Крис поднял руку ладонью вверх, призывая всех к молчанию. Толпа затихла. Всем было известно, что сейчас Крис будет «посвящать песню». Он делал это не очень часто, песни посвящались тоже избранным, например, жене Арчи, матери Криса или, в редких случаях, какому-нибудь коллеге по рокерскому цеху, безвременно скончавшемуся от СПИДа или передозировки. Например, Стэн знал, что одна из ранних песен «Ацтеков» посвящена памяти Фредди Меркьюри. Впрочем, «ацтеки» предпочитали живых, и не было в городе такой девушки, которая не мечтала бы о том, как ее имя произнесет со сцены Крис Харди.

Итак, Крис поднял руку и объявил:

— Сейчас мы сыграем вам новую песню. Она с нашего следующего диска и посвящена… — Крис сделал многозначительную паузу, а когда заговорил снова, Стэну показалось, что он слышит в его голосе звенящую нотку напряжения — моему другу Тэну Марлоу! — ноги у Стэна сделались ватными, он прислонился к стене. Ему казалось, что все смотрят на него, хотя единственный, кто правда глядел в его сторону, был довольно улыбающийся Айрон. Стэна словно кипятком облили, он испытывал дикую злость на Криса за то, что тот вот так, со сцены выкрикнул его имя, сразу обнажив связь между ними и сделав ее достоянием этой толпы, за то, что он произнес эти два слова, которые были запретными для самого Стэна все четыре года. А с другой стороны, он чувствовал себя ужасно, непристойно счастливым, словно это очередное доказательство любви Криса было самым важным, словно он все время боялся, что Крис стыдится этой связи, а теперь понял, что нет, Крис гордится ей.

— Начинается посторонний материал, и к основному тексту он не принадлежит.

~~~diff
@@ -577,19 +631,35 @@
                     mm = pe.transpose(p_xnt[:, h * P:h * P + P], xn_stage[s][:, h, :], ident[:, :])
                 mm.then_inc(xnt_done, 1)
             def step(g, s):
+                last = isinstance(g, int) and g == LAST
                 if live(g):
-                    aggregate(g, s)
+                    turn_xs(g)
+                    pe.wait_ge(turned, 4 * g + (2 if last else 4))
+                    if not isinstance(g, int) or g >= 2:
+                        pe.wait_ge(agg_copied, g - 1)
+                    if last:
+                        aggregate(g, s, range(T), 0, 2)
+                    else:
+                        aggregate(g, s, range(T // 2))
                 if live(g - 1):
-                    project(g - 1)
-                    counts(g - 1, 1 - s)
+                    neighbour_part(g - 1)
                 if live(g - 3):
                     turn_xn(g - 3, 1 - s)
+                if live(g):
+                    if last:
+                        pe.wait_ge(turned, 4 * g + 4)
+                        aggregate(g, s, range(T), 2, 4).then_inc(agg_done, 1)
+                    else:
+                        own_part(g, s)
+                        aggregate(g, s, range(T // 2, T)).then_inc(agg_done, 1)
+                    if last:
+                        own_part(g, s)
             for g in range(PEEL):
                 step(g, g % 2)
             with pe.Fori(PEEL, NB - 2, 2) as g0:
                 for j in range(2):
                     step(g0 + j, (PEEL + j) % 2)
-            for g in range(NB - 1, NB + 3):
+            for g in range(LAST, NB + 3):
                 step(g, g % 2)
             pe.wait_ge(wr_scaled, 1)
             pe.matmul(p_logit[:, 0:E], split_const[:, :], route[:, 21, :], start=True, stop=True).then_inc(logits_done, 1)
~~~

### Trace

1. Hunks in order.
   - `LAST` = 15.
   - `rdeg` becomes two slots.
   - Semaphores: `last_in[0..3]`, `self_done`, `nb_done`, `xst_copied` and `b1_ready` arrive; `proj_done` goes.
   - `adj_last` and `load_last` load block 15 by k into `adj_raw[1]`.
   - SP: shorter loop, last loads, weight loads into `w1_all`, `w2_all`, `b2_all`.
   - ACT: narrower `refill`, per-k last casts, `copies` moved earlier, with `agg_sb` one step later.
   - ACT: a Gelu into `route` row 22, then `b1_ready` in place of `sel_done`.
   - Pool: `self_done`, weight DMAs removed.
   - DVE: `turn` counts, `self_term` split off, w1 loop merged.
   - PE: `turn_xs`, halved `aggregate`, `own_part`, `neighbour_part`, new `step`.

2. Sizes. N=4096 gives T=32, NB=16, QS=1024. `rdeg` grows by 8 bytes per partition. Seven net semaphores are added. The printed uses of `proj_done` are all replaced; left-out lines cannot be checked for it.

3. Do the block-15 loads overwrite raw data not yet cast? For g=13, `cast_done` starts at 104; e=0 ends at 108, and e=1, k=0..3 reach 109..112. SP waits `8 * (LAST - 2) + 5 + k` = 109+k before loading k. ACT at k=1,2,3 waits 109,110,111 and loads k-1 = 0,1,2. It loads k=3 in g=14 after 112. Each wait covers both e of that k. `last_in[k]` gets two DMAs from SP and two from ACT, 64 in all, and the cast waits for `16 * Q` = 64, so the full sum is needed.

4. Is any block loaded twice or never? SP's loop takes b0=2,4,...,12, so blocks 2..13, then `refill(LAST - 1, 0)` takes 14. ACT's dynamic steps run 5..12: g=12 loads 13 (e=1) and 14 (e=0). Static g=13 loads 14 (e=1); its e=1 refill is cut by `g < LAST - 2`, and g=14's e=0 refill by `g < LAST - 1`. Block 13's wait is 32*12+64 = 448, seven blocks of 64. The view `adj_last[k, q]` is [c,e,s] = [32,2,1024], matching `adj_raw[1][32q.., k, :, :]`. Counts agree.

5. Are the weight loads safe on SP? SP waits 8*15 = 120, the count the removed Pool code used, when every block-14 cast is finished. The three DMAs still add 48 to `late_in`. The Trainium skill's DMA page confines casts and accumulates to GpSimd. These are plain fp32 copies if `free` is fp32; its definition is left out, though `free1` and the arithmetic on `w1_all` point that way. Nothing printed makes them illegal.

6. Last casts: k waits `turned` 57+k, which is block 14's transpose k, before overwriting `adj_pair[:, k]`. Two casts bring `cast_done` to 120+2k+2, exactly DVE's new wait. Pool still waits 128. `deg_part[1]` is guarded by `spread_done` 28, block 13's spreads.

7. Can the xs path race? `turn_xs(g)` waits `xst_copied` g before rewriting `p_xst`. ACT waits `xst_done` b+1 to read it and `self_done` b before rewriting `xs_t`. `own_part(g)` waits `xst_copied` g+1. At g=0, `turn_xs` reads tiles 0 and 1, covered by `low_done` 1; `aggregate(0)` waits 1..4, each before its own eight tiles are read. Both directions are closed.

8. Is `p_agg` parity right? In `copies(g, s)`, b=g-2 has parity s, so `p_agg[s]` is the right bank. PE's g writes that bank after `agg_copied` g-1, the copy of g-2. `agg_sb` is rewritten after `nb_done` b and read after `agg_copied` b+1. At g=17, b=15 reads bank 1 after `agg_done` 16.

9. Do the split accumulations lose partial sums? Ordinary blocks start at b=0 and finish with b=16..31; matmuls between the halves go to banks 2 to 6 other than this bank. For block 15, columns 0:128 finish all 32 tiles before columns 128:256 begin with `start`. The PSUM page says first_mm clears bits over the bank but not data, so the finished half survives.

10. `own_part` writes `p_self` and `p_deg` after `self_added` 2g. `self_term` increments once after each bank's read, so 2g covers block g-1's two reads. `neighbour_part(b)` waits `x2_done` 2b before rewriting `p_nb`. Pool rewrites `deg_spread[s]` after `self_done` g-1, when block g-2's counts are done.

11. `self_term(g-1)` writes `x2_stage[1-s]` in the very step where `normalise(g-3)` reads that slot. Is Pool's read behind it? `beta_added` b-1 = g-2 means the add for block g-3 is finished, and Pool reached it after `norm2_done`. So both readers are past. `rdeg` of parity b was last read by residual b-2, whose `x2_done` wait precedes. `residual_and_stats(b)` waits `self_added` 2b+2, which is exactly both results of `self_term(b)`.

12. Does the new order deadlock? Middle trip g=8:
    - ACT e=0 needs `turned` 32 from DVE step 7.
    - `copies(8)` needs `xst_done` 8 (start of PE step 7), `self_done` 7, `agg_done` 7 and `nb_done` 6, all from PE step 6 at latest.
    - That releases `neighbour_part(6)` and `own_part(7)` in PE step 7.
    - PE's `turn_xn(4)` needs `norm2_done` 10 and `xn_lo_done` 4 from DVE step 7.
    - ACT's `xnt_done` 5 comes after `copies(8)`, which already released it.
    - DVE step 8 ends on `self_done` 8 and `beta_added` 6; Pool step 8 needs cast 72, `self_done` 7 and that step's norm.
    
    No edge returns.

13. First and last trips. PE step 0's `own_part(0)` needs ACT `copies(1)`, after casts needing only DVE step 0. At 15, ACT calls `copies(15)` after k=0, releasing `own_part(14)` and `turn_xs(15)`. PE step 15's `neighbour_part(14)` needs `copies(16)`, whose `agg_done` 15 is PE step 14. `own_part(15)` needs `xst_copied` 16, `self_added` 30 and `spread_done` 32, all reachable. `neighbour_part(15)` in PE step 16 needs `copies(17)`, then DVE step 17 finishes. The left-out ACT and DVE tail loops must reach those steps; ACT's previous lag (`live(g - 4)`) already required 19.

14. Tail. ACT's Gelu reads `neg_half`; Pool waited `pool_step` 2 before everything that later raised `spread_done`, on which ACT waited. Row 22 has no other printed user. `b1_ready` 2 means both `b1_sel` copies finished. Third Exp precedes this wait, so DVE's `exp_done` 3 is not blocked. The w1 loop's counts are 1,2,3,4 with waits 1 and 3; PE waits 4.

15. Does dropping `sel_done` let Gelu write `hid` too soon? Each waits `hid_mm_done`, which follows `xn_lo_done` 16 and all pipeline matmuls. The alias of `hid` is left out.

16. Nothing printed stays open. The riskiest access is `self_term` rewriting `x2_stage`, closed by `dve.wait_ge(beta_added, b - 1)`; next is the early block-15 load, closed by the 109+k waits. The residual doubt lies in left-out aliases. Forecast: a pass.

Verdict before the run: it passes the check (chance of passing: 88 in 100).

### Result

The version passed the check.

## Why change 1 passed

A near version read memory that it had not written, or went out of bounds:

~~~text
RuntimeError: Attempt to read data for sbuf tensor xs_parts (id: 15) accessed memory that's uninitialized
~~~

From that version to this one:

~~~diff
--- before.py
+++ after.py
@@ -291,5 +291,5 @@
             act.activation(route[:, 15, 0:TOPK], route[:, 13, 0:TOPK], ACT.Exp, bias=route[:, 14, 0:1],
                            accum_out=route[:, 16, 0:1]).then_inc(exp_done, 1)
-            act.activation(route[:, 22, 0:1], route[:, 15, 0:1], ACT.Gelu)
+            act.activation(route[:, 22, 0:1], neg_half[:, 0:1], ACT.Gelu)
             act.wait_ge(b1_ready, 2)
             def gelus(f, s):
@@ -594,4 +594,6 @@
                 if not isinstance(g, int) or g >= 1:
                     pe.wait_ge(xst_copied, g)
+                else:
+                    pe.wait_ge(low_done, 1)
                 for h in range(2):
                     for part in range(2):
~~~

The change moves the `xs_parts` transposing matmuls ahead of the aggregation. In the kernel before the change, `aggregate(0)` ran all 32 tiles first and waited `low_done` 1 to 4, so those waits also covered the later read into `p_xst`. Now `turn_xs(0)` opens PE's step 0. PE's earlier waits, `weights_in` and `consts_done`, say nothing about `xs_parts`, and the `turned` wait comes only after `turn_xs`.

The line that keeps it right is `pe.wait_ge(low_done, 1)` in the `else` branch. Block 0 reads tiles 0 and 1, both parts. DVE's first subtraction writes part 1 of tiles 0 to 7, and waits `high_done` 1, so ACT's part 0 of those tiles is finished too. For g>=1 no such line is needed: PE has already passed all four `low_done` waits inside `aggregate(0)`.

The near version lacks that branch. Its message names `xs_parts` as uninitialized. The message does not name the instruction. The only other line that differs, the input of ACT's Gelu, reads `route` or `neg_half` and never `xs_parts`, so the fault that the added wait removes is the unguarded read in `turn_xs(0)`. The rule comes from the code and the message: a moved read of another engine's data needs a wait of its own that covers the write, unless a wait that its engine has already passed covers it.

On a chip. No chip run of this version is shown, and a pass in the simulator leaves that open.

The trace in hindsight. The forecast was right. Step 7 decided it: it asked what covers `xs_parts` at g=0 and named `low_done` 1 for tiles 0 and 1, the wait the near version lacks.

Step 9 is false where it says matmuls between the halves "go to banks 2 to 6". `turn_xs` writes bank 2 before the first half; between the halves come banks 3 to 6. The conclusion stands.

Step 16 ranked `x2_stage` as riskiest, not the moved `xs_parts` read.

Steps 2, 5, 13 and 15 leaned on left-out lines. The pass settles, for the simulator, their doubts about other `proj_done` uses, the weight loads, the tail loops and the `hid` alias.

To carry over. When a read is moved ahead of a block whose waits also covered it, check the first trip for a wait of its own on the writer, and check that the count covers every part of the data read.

Харди подождал, пока толпа перестанет изливать свою радость по адресу неизвестного ей Марлоу, и уже тише закончил:

— Песня называется «Табу».

От этого слова Стэну стало еще хуже. Он даже не представлял, что мог написать там Крис. Вдобавок, это была аллюзия на недавно вышедший скандальный фильм, который они с Крисом смотрели вместе, и Харди был просто заворожен историей мальчика-самурая, даже написал потом песню под названием «Демон», которая тоже должна была войти в новый диск. Стэн в ожидании самого ужасного, не отрываясь, смотрел на своего друга, который отошел от края сцены, волоча за собой микрофон, и чуть заметно кивнул Джимми, давай, мол. Джимми кивнул в ответ, прищурился, лицо у него стало такое, как будто он прислушивался к чему-то трудно уловимому, и тронул струны. Гитара издала протяжный, пробивший Стэна до самых костей вопль. И тут вступили барабаны, их безумная дробь нарастала, как грохот мчащейся на берег волны, Крошка приподнялся над своим табуретом, лицо у него сделалось совершенно невменяемое, кончик языка облизывал губы, и Стэн подумал, что наверное так ударник выглядит в момент наивысшего сексуального напряжения. Тут же снова вступила гитара и почти одновременно с ней — Крис.